Still, it is in fact a good thing that Carnegie brings up the wrestling business' many disturbingly young deaths. That's one thing the mass media at large took completely out of context in the Benoit murders' aftermath that Hollywood can't necessarily be completely trusted to set straight. In fact, the whole tone of the release seemingly suggests the opposite: that Carnegie and company are probably ready to take the media angle and run with it to continue shaming the wrestling business as a whole.

As a lifelong wrestling fan, I watched the media coverage with great interest, amazement - and, as a journalism student at the time, disgust at the blatant factual errors. Sensationalist story after sensationalist ran down the lengthy list of deceased, well-known professional wrestlers following stories about the hazards of working in the industry. The problem was, no differentiation was made between those wrestlers who died of natural or unrelated-to-wrestling causes and those whose lives became casualties of the lifestyle prevalent to the business.

"British Bulldog" Davey Boy Smith? Eddie Guerrero? Brian Pillman? Curt Hennig? Yes, those could all be classified as casualties of a time in the business when steroid and recreational drug abuse ran rampant, and it had a long-term effect that cut lives short.

But they were lumped in with Andre the Giant (natural complications of acromegaly, the natural disorder that caused his gargantuan size) and Owen Hart (an unprecedented freak-accident fall from the ceiling of Kemper Arena during a WWE Pay-Per-View event), deaths that were in no way at all connected with the same occupational hazards that ultimately did in Benoit but in no way clearly held apart so that an uninformed audience could make the distinction.

Then there's the brain study. Following Benoit's death, head-injury research advocate - and former WWE performer whose career was cut short by severe concussion symptoms - Christopher Nowinski lobbied to have Benoit's brain studied to determine how severe head-trauma suffered throughout his career might've played a role in what Benoit's friends and colleagues said was an unthinkable act of violence from a man they regarded as reserved, quiet, respectful and adoring of his family.

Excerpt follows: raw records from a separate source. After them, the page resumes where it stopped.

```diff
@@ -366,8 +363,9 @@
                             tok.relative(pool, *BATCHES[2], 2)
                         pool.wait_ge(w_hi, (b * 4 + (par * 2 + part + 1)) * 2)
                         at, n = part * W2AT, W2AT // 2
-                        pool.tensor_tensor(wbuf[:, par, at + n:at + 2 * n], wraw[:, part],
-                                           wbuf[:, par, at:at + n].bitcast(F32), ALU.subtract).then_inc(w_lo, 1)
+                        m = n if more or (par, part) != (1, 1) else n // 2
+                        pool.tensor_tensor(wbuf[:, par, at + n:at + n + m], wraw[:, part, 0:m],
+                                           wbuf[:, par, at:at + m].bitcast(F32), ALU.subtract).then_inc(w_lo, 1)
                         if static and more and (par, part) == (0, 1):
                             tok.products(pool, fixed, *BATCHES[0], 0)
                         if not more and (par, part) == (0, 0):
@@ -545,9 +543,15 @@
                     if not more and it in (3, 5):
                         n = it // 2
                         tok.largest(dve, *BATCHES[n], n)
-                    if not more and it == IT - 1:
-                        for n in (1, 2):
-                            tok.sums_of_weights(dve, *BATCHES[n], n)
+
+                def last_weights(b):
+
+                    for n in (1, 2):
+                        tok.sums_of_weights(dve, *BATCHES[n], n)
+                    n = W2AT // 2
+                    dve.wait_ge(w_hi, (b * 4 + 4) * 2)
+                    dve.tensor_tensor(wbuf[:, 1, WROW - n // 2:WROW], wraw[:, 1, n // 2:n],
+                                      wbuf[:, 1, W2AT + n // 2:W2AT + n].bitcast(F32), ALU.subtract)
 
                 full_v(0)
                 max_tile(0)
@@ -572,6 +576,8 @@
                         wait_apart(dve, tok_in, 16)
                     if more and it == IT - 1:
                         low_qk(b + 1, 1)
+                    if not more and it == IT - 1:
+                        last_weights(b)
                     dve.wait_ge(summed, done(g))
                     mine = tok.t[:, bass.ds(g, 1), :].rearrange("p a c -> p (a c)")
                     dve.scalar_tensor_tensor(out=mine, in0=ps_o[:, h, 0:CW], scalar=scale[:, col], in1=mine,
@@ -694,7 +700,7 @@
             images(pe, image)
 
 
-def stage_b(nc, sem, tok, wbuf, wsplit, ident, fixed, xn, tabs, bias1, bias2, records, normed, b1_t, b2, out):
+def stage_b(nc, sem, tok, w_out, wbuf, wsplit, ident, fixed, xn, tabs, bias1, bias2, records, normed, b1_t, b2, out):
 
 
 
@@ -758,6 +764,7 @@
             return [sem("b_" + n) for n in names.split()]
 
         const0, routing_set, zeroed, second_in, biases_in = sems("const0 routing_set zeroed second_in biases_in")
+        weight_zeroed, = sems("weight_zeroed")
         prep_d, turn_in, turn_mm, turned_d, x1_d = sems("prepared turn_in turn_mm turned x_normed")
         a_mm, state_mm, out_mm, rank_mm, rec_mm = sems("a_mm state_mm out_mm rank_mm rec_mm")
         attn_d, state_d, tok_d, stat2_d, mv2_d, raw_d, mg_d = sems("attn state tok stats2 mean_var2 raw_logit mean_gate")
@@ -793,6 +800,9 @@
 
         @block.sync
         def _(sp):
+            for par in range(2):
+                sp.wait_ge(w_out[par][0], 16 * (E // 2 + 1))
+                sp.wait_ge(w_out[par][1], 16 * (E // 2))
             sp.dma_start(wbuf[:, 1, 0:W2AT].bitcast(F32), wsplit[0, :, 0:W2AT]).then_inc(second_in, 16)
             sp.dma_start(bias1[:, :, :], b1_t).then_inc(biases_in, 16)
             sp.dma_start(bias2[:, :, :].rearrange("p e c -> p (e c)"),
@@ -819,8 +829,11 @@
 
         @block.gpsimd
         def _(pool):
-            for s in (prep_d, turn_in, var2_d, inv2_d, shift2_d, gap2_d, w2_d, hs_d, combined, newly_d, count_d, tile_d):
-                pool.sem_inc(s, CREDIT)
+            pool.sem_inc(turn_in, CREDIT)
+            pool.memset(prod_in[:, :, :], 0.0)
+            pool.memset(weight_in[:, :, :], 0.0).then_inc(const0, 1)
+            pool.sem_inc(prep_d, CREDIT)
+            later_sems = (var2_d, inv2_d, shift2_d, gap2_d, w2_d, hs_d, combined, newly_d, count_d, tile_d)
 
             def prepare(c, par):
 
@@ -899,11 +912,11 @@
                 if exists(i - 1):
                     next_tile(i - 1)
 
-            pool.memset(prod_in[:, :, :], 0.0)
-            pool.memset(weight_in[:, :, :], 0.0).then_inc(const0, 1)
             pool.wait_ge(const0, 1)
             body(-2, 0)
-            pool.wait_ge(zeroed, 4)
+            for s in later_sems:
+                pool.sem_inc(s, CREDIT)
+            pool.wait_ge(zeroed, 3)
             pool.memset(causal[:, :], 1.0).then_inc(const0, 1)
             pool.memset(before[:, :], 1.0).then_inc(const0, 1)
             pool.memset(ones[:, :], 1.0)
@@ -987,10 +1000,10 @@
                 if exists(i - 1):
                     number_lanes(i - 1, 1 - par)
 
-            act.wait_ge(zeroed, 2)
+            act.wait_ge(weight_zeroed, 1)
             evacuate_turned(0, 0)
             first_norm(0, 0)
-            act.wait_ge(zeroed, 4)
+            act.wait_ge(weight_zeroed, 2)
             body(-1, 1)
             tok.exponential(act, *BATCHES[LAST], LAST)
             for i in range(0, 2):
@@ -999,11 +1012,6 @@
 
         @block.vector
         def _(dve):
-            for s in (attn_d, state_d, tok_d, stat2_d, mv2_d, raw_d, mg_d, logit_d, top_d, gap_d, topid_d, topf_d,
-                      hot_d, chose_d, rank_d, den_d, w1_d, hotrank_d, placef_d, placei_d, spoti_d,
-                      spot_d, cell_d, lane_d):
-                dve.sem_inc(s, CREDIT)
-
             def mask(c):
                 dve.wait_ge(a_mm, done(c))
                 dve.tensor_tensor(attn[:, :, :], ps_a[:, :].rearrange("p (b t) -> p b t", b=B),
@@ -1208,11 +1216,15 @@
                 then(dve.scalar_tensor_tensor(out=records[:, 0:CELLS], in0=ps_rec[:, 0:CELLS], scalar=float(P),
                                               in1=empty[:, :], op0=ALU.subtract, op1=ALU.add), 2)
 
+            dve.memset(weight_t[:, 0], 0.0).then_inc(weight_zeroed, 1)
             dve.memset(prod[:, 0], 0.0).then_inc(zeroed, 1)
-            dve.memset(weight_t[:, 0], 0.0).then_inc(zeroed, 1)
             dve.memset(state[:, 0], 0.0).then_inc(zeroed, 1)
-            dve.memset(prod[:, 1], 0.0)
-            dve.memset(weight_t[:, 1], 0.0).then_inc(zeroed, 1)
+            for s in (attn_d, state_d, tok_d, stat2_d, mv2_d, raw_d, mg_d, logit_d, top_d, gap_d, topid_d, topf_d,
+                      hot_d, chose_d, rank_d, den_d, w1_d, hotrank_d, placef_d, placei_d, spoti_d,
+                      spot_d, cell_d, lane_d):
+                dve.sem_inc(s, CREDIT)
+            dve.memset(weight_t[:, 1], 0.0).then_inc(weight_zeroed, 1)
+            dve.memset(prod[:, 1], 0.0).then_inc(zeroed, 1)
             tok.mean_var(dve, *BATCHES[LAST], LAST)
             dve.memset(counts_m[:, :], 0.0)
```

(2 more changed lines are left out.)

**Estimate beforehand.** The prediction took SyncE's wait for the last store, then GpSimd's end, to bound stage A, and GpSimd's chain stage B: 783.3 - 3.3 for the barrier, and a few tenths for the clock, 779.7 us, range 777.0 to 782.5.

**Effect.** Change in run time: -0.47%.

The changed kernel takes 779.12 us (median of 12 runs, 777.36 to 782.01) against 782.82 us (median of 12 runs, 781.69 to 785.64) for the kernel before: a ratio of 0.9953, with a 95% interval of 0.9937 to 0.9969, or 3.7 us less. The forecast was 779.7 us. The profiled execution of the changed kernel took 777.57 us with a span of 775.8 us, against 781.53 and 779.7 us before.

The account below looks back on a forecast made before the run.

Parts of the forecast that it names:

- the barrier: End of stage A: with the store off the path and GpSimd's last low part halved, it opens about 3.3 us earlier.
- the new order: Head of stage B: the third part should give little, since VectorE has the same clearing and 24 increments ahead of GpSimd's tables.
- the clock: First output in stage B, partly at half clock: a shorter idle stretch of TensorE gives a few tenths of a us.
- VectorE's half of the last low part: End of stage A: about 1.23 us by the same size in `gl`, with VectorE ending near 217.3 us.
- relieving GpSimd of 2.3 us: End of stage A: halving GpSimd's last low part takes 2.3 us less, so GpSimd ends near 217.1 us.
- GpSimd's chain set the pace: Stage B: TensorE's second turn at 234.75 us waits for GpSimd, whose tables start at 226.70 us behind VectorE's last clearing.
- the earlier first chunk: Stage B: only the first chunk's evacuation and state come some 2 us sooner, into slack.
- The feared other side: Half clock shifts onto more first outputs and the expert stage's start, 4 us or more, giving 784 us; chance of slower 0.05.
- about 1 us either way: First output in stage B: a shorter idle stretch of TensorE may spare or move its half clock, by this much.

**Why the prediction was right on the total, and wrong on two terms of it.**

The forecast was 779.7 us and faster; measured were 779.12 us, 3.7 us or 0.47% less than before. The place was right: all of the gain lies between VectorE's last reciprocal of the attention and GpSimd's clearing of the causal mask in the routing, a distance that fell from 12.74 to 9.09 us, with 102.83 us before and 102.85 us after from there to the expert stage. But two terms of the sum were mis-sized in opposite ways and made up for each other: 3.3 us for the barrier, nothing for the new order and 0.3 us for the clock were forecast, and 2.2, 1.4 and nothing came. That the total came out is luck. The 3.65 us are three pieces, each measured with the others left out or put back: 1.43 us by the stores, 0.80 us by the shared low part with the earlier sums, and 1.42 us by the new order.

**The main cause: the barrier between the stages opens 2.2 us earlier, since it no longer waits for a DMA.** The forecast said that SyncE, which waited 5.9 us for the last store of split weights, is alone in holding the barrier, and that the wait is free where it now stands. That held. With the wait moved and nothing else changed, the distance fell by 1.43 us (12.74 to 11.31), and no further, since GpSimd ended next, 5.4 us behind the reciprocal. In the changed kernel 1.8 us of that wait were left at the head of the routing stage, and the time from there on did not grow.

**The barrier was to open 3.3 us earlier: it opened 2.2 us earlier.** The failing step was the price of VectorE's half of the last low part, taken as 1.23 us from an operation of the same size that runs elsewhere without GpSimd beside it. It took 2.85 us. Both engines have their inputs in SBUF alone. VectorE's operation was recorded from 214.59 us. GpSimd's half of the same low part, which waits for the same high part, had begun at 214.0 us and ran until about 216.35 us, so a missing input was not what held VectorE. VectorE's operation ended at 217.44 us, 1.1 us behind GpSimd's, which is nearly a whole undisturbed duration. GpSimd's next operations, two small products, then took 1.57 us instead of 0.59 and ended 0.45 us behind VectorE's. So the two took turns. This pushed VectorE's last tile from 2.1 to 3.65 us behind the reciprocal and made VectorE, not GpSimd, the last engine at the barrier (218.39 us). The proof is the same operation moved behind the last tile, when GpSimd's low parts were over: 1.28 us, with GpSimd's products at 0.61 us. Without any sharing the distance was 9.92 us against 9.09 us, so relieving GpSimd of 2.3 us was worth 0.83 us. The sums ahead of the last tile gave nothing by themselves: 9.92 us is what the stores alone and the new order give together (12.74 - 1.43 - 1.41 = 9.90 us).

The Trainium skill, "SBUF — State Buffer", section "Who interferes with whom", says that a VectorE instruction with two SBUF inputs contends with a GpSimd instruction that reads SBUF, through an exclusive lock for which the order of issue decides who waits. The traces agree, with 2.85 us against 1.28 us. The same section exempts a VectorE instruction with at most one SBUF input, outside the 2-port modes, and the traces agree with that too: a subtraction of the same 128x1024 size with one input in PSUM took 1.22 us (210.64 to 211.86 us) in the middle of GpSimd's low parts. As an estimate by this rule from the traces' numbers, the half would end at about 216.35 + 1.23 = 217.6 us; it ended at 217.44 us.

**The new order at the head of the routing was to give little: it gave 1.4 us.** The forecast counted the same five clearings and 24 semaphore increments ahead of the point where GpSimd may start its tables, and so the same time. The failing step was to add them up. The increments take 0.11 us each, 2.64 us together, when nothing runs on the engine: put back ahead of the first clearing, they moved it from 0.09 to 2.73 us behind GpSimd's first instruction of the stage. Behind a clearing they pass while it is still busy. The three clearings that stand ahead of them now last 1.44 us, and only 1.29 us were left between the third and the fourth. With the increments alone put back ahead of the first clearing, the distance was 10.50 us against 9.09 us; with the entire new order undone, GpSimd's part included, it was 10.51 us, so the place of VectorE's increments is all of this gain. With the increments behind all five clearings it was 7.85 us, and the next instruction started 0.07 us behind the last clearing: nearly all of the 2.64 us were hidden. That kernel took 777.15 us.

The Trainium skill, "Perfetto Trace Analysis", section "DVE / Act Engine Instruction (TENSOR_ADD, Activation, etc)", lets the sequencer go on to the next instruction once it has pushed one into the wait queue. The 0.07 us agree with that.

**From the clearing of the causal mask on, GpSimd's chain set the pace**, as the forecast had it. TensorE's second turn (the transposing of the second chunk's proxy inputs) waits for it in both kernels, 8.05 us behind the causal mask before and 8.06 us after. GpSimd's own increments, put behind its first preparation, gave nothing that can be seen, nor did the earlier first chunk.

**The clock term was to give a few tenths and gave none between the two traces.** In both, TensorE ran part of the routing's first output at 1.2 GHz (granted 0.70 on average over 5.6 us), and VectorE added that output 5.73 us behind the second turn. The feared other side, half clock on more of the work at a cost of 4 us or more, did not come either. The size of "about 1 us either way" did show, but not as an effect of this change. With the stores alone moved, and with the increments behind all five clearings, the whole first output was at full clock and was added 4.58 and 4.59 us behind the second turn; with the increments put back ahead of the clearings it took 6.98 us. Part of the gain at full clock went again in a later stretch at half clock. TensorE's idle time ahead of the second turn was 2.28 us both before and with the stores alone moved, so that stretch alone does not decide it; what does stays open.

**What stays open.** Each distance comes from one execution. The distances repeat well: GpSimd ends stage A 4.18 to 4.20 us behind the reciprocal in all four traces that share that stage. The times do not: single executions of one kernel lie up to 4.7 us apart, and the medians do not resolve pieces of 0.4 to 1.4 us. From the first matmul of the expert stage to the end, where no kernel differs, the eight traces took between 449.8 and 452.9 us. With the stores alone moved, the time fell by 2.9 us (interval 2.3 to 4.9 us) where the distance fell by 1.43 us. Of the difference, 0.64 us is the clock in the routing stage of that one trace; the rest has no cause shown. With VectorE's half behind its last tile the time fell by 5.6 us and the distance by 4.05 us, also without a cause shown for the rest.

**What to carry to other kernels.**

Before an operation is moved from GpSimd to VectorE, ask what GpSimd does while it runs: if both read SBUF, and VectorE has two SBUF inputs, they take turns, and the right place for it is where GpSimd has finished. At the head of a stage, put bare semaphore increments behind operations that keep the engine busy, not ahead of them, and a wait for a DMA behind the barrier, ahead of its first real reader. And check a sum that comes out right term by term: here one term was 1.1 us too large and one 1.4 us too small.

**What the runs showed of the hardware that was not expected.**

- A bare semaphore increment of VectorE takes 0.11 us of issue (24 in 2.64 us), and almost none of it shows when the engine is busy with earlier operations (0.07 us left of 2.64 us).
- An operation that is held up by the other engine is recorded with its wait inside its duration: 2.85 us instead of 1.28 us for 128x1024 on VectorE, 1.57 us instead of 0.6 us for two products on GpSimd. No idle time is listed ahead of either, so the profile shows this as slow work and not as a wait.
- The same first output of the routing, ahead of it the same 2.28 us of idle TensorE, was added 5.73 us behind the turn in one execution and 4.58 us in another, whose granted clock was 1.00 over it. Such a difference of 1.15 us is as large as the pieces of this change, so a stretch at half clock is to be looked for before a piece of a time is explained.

When West Virginia University head of neurosurgery Julian Bailes examined Benoit's brain, he found that Benoit's brain "resembled that of an 85-year-old Alzheimer's patient" and showed all the signs of severe dementia similar to what's been reported in many former NFL players.

Yet, this quickly became an after-thought. The focus was almost entirely on Benoit's steroid use, and the crime depicted by pundits like Nancy Grace as clearly being a case of 'roid-rage, and Benoit and his family's death on WWE owner Vince McMahon's head for it happening on his watch.

What we have here, though, is a case of "I've already made up my mind, don't try and confuse me with the facts." What can ultimatley save this project is a Darren Aronofsky-Mickey Rourke caliber team that will actually do its homework and approach the wrestling business and Benoit's life more objectively than the media did in the Benoit Tragedy's immediate aftermath.